Patrimoine
Film à redécouvrir, Le Port du désir, d’Edmond T-Greville est un polar qui explore les bas-fonds marseillais avec un face-à-face explosif entre Jean Gabin et Jean-Roger Caussimon, sournois en diable.
Sorti en 1955, Le Port du désir est un polar qui se déroule à Marseille, où le capitaine Lequévic et son coéquipier Michel sont chargés de renflouer un navire. Au cours de l’opération, ils découvrent sur l’épave le cadavre d’une femme, assassinée par Black, un contrebandier, propriétaire du bateau…
Dans Le Port du désir, il y a Gabin, le Gabin de la seconde période, massif, carré qui parle peu mais fort et promène sa dégaine de capitaine courage sur les docks et dans l’hôtel un peu maison close où il est logé le temps de la mission de renflouage. Gabin qui lâche ses formules laconiques en guise de philosophie de vie : « Plus on est malheureux, moins il faut le montrer. »

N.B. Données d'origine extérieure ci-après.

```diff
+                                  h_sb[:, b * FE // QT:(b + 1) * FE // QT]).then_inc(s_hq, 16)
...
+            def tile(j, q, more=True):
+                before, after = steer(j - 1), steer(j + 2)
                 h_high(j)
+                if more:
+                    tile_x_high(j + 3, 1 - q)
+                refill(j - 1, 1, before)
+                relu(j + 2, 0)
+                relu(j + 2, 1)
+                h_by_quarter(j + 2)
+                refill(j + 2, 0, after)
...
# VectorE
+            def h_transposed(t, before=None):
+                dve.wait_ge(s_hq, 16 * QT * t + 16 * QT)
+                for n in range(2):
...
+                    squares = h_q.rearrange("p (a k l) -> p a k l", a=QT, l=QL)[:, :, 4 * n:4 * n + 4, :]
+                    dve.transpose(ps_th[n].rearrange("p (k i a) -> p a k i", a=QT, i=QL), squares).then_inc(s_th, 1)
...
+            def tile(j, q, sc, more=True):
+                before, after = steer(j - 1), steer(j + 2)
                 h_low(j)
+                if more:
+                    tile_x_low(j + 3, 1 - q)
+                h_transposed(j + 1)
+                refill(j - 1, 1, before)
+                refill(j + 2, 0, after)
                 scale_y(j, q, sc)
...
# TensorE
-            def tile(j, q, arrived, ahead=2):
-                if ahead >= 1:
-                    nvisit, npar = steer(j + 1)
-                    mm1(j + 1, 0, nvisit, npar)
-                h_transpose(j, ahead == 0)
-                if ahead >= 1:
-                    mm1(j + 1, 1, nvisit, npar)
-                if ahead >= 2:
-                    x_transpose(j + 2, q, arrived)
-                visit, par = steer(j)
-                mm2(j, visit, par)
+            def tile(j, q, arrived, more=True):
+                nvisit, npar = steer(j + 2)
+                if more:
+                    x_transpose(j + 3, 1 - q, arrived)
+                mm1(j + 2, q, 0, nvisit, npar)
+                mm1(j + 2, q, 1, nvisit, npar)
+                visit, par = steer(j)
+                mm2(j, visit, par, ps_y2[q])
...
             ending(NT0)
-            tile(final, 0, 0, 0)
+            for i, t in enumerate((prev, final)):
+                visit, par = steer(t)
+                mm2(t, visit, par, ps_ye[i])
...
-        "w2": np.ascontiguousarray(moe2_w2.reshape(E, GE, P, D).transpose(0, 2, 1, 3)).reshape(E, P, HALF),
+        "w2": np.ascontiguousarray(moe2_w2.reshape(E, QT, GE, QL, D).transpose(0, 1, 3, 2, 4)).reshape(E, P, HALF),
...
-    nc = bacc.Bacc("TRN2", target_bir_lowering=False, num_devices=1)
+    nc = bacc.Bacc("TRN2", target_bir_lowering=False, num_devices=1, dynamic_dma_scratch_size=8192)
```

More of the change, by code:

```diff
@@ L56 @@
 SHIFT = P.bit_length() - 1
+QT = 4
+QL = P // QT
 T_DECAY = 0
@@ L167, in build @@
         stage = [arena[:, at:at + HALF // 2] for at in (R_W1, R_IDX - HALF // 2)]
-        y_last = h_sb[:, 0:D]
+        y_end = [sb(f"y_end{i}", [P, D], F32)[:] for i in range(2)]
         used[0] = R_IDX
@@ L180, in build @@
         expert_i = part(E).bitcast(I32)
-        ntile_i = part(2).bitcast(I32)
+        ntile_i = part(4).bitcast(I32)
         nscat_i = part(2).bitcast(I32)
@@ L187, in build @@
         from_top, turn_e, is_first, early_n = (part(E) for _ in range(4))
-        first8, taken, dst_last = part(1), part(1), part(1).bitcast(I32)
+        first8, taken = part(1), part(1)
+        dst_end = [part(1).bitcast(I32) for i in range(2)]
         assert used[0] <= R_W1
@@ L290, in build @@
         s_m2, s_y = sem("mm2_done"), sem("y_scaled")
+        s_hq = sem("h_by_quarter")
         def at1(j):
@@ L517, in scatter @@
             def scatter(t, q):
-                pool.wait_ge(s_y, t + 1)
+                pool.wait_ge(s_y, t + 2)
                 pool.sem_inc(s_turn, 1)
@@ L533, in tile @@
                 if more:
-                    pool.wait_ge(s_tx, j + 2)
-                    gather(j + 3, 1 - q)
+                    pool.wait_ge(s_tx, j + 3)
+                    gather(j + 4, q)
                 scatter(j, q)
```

Il y a encore Jean-Roger Caussimon absolument étonnant – le grand auteur de chansons et compagnon d’écriture pour Léo Ferré fait parfois oublier qu’il fut aussi un grand comédien -dans la peau de cet armateur trafiquant et qui cache une violence à fleur de peau derrière un aspect bourgeois. On le mesure quand il se met, les yeux exorbités, à jouer de la mitraillette dans la séquence finale où sa folie meurtrière surgit.
Et puis, presque surtout, il y a le troisième personnage de cette sombre histoire : Marseille, son port, son dancing mal famé où l’on danse mais où l’on consomme aussi du pain de fesses, ses quais sur lesquels on peut se faire dessouder en plein soleil… son quartier du Panier où les aveugles jouent les intermédiaires pour les mecs de la pègre alors que résonne
une chanson célébrant les charmes de la Joliette. Marseille, quoi !
Même si ce polar donne lieu à une scène de bagarre un brin ridicule, le film tient son monde en haleine par cette alternance entre des scènes de séduction et des scènes d’action : celle où les tueurs jouent du pétard en se cachant derrière des wagons qui roulent doucement est surprenante.
Enfin, on y découvre de très belles séquences de prise de vue sous-marine quand le scaphandrier (Henri Vidal) descend explorer l’épave. Elles sont signées d’un certain Louis Malle. Un polar qui mérite vraiment un arrêt sur images.